What to work on: Filter the entries down to the lines holding "later", then copy those lines.

Stored data entries:
______

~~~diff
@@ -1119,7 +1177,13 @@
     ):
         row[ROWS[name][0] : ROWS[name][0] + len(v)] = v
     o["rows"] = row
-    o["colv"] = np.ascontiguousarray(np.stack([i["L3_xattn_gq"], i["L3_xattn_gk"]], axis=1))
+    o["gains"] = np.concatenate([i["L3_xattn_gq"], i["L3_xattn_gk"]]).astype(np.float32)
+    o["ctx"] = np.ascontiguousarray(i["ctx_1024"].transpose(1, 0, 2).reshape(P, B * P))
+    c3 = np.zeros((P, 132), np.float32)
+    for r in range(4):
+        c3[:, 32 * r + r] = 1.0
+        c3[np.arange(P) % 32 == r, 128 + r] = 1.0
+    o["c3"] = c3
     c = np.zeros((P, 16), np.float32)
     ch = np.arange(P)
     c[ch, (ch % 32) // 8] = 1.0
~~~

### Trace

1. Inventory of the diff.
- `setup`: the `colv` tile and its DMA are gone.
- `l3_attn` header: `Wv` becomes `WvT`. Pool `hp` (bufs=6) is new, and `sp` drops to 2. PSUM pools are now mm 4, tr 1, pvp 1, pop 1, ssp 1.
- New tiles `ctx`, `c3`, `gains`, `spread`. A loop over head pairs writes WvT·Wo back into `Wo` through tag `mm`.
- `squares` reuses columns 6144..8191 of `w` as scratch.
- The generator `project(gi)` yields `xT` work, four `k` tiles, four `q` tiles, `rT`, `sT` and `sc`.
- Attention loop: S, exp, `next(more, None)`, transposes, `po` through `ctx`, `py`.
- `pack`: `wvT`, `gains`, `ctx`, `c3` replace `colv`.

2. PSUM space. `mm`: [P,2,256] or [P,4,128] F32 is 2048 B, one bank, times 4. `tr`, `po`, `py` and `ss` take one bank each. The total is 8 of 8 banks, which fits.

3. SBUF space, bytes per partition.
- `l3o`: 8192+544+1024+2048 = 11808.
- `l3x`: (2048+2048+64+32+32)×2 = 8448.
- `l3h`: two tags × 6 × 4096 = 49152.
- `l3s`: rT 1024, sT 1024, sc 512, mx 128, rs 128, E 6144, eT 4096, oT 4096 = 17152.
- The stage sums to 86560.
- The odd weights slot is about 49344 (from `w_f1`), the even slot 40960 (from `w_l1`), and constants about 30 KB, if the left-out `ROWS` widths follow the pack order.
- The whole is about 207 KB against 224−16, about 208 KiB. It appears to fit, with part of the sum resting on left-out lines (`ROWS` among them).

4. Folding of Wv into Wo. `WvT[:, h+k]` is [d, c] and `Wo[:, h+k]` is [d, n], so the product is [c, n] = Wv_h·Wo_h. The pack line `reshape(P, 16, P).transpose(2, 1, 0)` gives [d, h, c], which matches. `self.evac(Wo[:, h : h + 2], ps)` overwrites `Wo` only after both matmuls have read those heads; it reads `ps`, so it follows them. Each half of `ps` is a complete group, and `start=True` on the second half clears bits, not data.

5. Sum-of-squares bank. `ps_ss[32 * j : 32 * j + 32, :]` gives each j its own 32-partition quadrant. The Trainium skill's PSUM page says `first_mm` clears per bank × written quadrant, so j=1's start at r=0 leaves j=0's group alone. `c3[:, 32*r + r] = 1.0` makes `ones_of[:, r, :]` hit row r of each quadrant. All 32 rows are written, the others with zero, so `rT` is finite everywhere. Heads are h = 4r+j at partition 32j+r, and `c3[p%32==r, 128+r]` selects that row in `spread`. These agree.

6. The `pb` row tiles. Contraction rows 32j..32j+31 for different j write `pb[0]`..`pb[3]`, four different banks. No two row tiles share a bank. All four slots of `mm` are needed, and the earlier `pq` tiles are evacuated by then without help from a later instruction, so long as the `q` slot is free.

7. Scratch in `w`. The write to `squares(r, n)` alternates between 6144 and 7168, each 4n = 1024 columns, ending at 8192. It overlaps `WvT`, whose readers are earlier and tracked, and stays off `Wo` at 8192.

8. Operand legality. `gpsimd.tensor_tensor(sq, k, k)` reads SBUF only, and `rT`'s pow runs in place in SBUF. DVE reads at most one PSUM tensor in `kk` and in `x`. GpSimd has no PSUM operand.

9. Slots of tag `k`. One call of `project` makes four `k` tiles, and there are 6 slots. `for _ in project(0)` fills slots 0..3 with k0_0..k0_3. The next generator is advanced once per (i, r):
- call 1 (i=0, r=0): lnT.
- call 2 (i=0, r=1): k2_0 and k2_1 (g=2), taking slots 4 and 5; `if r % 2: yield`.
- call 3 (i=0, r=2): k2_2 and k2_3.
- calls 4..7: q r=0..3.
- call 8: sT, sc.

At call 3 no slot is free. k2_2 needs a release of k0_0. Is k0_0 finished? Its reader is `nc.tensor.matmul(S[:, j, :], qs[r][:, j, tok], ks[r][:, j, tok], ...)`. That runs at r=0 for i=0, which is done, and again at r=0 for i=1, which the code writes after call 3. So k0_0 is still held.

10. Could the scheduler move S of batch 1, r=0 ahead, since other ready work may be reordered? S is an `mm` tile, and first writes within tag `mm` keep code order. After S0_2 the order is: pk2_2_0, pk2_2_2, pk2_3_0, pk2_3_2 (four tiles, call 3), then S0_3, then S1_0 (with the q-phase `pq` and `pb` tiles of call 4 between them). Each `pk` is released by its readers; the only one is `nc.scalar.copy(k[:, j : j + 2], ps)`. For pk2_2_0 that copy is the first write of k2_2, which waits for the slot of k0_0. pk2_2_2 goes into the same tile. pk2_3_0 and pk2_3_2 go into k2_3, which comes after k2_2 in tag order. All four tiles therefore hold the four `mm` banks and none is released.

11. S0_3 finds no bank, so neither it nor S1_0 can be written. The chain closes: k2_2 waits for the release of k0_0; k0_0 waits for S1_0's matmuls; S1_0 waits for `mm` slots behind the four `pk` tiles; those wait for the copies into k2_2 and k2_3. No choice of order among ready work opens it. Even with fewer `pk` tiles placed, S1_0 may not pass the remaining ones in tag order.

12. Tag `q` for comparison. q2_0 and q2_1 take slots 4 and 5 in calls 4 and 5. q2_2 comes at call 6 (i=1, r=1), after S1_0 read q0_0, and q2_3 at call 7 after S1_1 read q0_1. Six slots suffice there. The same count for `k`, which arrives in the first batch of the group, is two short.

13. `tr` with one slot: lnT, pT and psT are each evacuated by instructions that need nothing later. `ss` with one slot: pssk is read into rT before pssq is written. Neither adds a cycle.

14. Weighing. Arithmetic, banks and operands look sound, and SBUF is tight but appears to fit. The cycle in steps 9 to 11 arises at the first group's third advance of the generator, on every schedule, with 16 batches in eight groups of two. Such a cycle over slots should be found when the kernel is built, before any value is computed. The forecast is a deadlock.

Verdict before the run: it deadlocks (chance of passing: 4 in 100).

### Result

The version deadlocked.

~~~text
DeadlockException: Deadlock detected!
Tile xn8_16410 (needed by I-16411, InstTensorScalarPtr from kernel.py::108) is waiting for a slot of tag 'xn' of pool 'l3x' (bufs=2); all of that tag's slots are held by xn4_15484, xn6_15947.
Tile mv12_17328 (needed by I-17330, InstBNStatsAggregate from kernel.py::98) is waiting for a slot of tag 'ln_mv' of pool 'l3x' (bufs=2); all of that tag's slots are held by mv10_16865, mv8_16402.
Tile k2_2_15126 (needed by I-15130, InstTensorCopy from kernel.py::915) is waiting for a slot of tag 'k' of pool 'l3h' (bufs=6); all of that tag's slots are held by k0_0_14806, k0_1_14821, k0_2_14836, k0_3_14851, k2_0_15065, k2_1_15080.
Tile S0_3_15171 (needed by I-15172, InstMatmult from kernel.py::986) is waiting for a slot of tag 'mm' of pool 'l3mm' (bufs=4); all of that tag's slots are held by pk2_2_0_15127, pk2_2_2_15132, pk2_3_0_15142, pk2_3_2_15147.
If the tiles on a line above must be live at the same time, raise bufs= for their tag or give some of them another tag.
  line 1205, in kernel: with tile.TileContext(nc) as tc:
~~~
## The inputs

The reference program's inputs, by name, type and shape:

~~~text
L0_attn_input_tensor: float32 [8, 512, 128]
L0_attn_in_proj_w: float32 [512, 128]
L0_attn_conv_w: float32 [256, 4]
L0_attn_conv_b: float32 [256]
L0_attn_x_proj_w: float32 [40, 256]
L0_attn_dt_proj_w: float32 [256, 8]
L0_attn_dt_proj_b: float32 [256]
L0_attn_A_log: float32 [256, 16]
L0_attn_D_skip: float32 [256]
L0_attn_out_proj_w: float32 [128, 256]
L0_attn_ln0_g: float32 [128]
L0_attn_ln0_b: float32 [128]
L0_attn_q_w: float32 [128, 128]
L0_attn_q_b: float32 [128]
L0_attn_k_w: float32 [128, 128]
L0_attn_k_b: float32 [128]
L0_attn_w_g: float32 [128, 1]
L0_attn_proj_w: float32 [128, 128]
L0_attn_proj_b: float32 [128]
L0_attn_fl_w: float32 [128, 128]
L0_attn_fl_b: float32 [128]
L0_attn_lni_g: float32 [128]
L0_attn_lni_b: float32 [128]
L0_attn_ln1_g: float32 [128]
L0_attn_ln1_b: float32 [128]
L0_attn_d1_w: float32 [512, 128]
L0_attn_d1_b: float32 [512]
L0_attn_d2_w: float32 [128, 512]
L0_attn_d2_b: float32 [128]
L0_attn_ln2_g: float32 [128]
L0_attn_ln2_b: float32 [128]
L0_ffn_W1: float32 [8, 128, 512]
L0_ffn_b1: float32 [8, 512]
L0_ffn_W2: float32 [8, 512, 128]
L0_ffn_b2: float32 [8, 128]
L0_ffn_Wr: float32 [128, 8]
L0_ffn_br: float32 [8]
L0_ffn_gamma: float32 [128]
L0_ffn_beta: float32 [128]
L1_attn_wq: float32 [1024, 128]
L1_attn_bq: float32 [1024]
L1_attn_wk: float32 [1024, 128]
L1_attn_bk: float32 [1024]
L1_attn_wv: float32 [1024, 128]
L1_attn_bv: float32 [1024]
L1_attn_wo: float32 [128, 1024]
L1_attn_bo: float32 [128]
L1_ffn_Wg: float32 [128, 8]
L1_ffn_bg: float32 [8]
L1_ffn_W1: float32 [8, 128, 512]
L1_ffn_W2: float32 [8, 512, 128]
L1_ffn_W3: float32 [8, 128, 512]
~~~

______

Problem solution:
6. The `pb` row tiles. Contraction rows 32j..32j+31 for different j write `pb[0]`..`pb[3]`, four different banks. No two row tiles share a bank. All four slots of `mm` are needed, and the earlier `pq` tiles are evacuated by then without help from a later instruction, so long as the `q` slot is free.
13. `tr` with one slot: lnT, pT and psT are each evacuated by instructions that need nothing later. `ss` with one slot: pssk is read into rT before pssq is written. Neither adds a cycle.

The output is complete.